Hadoop and Map Reduce
Title of the Paper: Association Rules Mining on Map Reduce
Problem Statement: Smart cities are the popular technology which provides enhanced use of health, energy, transportation, education and weather services. All these processes produced huge amount of data each and every minute. Handling the high volume of data and extracting useful information from that vast data is the big challenge. To check the efficiency of the Apriori algorithm, the traffic information is derived NIS (National Institute of Statistics). The dataset contains 340,184 traffic accident records which includes 572 attributes. This dataset contains rich source of information with various circumstances.
Methods and tools:
Big data tools are used for handling large size of databases (K Murali Gopal. 2016). Various big data tools are used for analyzing the data and produce useful information. Association rules theory produces the support and confidence processes for the data. This will be done in two step process. In first step, Apriori algorithm is used to find the predefined minimum support for each frequent itemset. In second step, the strong association rules are used to measure the minimum support and minimum confidence. Apache Hadoop Map Reduce tool is used for provide the framework for handling large databases and supports the implementations of abstracts.
Hadoop Ecosystem provides four major processes such as Data management, Data Access, Data Processing and Data storage(CARLOS FERNANDEZ-BASSO 2016). Map Reduce is distributed software framework which provides distributed computing support for large dataset. There are two steps in Map reduce that are mapper and reducer. Mapper is a function which handles pair of keys and provides intermediate keys and values for process(Sarem M. Ammar. 2018). Reducer is a function which handles intermediate key values which produce the group of intermediate values set for similar key values.
The experimental results showed that the association rules are used with minimum 30% support values. For this process, the strong analysis and confidence values are used. They listed 10 strong values which are used for this analysis. The support and confidence values are showed in the table which is taken form accident dataset. The association rules showed that intersections in colonies which are near to highways. They also showed the two-wheeler accidents in non-highways. The rules are used to provide the multi-vehicle accidents in highways also. The rules also specified the night time accidents on highway roads. The forest area accidents are also specified. The parallel Apriori algorithm was used to extract the features from the vast amount of dataset. Association rules are used to discovering knowledge which is used for decision making.
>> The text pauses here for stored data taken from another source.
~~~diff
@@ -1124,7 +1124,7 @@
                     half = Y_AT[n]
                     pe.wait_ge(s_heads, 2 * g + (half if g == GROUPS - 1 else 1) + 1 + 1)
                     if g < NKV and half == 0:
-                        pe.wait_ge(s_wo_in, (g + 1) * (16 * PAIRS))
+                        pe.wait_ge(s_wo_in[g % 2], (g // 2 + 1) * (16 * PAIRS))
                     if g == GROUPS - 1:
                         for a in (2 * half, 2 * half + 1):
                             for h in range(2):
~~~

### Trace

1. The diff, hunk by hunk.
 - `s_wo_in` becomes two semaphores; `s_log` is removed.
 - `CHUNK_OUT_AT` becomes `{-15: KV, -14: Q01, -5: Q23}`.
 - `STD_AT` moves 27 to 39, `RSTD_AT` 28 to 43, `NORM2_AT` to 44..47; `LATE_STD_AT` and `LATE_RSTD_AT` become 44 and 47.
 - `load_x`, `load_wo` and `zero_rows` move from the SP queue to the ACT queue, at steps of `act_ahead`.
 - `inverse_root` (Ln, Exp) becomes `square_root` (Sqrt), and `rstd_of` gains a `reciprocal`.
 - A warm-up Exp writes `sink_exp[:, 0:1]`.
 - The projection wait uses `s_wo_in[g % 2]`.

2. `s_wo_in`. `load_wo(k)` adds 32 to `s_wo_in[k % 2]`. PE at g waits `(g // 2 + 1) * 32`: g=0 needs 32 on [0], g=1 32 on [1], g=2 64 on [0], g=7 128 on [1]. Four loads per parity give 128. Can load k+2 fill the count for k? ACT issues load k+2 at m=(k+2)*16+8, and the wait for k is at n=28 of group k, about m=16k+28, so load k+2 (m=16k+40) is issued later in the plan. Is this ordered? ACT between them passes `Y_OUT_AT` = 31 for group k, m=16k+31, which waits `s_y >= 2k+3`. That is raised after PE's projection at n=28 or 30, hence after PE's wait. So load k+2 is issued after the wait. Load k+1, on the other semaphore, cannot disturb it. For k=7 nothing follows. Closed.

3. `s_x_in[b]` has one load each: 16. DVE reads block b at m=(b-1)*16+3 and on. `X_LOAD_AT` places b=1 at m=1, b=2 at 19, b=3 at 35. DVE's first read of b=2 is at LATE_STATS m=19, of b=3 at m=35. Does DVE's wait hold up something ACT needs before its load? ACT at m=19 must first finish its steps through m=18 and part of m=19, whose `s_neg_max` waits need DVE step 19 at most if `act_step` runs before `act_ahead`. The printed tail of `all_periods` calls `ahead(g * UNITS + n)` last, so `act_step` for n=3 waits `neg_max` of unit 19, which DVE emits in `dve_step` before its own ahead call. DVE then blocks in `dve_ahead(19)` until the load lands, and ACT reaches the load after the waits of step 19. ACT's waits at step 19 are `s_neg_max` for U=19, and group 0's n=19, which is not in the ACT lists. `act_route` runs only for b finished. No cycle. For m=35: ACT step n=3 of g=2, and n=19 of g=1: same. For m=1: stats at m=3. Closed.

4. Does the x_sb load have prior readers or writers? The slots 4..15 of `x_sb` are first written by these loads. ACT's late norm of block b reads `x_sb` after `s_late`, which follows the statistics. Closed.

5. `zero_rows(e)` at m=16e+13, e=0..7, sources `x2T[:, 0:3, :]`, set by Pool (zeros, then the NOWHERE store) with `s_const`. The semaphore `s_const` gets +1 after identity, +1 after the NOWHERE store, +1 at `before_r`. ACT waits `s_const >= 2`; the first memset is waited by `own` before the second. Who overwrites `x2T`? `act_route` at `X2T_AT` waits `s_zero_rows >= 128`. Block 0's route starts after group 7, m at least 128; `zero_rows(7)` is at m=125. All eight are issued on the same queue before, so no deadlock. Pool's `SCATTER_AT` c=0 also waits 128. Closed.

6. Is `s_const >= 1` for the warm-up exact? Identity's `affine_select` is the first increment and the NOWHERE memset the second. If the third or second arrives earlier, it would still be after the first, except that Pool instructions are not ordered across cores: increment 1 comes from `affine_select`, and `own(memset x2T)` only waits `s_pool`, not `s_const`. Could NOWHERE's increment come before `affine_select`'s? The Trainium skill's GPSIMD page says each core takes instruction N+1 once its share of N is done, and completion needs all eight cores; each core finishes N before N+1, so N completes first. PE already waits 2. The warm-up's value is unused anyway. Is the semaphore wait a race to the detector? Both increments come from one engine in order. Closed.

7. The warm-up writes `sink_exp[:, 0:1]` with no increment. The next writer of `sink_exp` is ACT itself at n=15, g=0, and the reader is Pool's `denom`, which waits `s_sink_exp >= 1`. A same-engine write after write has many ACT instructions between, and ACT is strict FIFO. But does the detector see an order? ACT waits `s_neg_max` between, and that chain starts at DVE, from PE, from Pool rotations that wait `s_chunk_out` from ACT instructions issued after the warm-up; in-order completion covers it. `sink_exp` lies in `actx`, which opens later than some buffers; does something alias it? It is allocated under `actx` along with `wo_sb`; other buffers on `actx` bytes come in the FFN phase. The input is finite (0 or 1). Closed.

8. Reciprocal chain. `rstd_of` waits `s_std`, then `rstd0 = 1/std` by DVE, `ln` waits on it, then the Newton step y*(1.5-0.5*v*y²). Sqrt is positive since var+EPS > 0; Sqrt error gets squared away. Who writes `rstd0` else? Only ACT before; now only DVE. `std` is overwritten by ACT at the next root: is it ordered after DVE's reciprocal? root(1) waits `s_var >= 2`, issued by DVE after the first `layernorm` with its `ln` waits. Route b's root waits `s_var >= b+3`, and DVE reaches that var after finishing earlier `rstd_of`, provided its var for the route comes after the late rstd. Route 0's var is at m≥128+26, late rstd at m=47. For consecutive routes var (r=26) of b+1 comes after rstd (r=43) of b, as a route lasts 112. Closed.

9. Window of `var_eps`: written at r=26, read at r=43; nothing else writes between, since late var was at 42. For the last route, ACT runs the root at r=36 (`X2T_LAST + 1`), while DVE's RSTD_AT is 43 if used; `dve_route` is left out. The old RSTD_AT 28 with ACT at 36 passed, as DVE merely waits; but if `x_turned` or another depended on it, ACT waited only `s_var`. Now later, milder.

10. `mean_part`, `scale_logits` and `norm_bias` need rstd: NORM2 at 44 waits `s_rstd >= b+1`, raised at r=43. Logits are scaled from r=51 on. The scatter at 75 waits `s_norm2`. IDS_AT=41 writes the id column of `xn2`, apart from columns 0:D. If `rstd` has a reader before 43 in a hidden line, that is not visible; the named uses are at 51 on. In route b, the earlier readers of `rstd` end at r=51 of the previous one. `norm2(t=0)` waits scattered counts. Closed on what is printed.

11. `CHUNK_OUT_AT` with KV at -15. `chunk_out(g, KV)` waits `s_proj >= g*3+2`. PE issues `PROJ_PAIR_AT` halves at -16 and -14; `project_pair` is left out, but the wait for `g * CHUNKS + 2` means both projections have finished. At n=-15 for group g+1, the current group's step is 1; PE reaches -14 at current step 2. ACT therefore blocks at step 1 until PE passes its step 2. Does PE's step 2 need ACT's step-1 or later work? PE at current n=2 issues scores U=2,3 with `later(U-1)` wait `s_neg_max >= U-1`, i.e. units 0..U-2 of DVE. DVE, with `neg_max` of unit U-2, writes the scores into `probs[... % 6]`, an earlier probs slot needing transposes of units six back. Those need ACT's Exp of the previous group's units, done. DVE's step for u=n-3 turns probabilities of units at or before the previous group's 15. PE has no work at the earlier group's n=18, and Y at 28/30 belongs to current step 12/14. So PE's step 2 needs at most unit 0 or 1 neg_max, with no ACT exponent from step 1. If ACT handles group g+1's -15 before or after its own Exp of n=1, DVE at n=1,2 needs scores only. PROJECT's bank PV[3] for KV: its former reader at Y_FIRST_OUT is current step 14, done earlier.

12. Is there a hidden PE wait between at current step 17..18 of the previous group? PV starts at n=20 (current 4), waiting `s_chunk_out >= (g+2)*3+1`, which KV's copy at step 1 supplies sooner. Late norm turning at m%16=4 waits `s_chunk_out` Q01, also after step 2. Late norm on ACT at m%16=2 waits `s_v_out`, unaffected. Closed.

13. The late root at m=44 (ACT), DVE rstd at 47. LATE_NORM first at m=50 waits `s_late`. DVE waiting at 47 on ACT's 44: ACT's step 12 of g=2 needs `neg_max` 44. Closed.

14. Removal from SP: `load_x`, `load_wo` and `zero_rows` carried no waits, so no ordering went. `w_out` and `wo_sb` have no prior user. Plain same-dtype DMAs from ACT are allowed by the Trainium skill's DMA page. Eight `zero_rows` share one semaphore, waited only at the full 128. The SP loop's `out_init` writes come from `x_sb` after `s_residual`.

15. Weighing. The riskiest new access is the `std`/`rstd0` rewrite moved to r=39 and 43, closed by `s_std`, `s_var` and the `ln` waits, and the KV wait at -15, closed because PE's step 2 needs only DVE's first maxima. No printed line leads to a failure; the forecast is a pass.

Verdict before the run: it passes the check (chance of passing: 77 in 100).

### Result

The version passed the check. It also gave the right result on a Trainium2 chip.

This algorithm was implemented on various datasets to measure the efficiency. Two datasets were considered for this measurement. The first dataset contains 34000 transactions and the second dataset contains 150000transactions. Hadoop provides the execution support for this analysis. Both these transactions considered 6 nodes which are used to decrease the time required for running the algorithm. Acceleration criteria are used for measuring the efficiency of the algorithm of Parallel Apriori algorithm based on Map Reduce. The experimental results highlighted that Apriori algorithm was efficient. Hadoop environment provides satisfied results in the executed process.
CARLOS FERNANDEZ-BASSO, M. DOLORES RUIZ & MARIA J. MARTIN-BAUTISTA,2016. “EXTRACTION OF ASSOCIATION RULES USING BIG DATA TECHNOLOGIES.” Int. J. of Design & Nature and Ecodynamics, Vol-11, issue-3, pp 178-185.
K Murali Gopal., Ranjit Patnaik.,2016. “Performance Analysis of Association Rule Mining Using Hadoop.” International Journal of Computer Science and Information Technologies, Vol-7, issue-6, pp 2442-2444.
Sarem M. Ammar., Fadl M. Ba-Alwi.,2018. “Improved FTWeightedHash Apriori Algorithm for Big Data using Hadoop-MapReduce Model.” Journal of Advanced in Mathematics and Computer Science, Vol-27, issue-1, pp 1-11.